Mi rivolgo per primo agli uomini, perché noi per primi dovremmo dimostrare di essere agenti di cambiamento contro la violenza di genere.
Parliamo agli altri maschi che conosciamo, sfidando la cultura che tende a minimizzare la violenza da parte di uomini apparentemente normali.
Dovremmo essere attivamente coinvolti, sfidando la diffusione di responsabilità, ascoltando le donne, e non girando la testa di fronte ai segnali di violenza anche i più lievi. La nostra azione personale è cruciale per rompere il ciclo e creare una cultura di responsabilità e supporto.
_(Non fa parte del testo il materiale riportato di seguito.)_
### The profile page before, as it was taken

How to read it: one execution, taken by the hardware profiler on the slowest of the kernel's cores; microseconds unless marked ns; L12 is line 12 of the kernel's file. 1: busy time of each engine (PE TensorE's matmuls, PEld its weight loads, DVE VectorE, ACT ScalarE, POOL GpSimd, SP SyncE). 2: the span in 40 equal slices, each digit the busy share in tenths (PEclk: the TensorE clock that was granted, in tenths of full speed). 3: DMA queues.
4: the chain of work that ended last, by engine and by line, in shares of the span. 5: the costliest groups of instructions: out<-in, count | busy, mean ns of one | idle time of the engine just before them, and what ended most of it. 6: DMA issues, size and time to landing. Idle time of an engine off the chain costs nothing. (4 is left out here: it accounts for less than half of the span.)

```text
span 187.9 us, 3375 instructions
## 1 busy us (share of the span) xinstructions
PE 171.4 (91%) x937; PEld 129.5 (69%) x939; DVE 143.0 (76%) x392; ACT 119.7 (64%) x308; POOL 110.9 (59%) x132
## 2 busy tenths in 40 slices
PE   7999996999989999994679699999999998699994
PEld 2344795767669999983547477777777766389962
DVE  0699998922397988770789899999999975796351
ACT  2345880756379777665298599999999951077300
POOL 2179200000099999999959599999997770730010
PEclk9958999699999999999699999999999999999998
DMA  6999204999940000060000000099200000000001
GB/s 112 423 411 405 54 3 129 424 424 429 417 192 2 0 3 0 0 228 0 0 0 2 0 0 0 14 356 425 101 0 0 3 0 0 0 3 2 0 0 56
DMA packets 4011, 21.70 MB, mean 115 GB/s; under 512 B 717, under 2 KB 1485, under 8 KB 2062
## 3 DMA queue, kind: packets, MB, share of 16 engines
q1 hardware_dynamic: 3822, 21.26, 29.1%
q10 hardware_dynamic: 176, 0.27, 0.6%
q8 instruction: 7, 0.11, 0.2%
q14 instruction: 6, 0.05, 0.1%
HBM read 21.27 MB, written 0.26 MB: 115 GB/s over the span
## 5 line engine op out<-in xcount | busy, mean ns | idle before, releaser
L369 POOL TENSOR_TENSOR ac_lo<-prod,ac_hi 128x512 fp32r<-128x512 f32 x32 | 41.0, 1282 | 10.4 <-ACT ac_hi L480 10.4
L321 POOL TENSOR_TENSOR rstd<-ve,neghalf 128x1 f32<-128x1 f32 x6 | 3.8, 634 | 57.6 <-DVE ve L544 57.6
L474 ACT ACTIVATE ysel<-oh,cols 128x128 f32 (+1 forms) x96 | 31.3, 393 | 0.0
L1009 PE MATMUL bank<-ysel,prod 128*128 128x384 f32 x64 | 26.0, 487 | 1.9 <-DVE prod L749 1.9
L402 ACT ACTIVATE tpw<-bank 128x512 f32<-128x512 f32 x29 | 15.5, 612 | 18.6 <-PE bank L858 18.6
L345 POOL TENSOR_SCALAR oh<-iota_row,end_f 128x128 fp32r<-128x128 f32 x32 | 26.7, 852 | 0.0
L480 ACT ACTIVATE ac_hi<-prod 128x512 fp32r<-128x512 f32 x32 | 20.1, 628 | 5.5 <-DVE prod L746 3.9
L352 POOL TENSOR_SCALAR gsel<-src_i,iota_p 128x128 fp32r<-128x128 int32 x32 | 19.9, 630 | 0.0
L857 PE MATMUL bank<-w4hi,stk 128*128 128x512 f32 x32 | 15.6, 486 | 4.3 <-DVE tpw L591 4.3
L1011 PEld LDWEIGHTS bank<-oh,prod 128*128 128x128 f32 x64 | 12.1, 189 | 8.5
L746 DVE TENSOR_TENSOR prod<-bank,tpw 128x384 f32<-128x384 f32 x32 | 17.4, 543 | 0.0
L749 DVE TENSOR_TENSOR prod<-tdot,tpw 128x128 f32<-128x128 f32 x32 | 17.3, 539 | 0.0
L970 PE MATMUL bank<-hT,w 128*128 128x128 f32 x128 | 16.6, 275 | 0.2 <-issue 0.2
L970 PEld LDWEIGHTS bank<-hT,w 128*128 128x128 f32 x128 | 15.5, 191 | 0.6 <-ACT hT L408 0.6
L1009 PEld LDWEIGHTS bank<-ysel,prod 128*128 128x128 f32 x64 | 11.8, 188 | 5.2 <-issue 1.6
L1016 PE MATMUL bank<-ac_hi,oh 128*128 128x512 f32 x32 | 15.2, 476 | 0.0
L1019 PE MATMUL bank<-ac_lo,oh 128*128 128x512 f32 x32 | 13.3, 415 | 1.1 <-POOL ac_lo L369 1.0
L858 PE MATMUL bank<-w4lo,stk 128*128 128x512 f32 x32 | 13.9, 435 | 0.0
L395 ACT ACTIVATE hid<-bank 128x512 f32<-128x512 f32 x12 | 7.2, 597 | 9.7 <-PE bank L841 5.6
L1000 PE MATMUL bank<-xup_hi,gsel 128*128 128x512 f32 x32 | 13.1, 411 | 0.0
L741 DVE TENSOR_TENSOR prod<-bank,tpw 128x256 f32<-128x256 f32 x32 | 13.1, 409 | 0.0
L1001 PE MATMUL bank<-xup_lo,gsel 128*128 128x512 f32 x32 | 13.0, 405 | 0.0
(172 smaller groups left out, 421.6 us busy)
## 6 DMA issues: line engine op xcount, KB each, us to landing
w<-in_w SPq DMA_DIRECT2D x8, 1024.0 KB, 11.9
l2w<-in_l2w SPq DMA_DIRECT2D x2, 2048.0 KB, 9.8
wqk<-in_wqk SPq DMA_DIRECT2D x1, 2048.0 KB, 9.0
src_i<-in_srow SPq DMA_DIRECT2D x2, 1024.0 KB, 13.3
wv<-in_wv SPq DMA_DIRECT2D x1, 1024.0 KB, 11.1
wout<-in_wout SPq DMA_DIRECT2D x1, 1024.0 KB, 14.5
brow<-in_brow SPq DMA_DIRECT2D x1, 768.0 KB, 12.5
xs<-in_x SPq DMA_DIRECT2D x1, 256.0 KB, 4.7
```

A chi è genitore come me, parlo con il cuore: insegniamo ai nostri figli il valore del sacrificio e dell’impegno e aiutiamoli anche ad accettare le sconfitte. Creiamo nelle nostre famiglie quel clima che favorisce un dialogo sereno perché diventi possibile educare i nostri figli al rispetto della sacralità di ogni persona, ad una sessualità libera da ogni possessoe all’amore vero che cerca solo il bene dell’altro. Viviamo in un'epoca in cui la tecnologia ci connette in modi straordinari, ma spesso, purtroppo, ci isola e ci priva del contatto umano reale.
È essenziale che i giovani imparino a comunicare autenticamente, a guardare negli occhi degli altri, ad aprirsi all'esperienza di chi è più anziano di loro.
La mancanza di connessione umana autentica può portare a incomprensioni e a decisioni tragiche. Abbiamo bisogno di ritrovare la capacità di ascoltare e di essere ascoltati, di comunicare realmente con empatia e rispetto.
La scuola ha un ruolo fondamentale nella formazione dei nostri figli.
Dobbiamo investire in programmi educativi che insegnino il rispetto reciproco, l'importanza delle relazioni sane e la capacità di gestire i conflitti in modo costruttivo per imparare ad affrontare le difficoltà senza ricorrere alla violenza.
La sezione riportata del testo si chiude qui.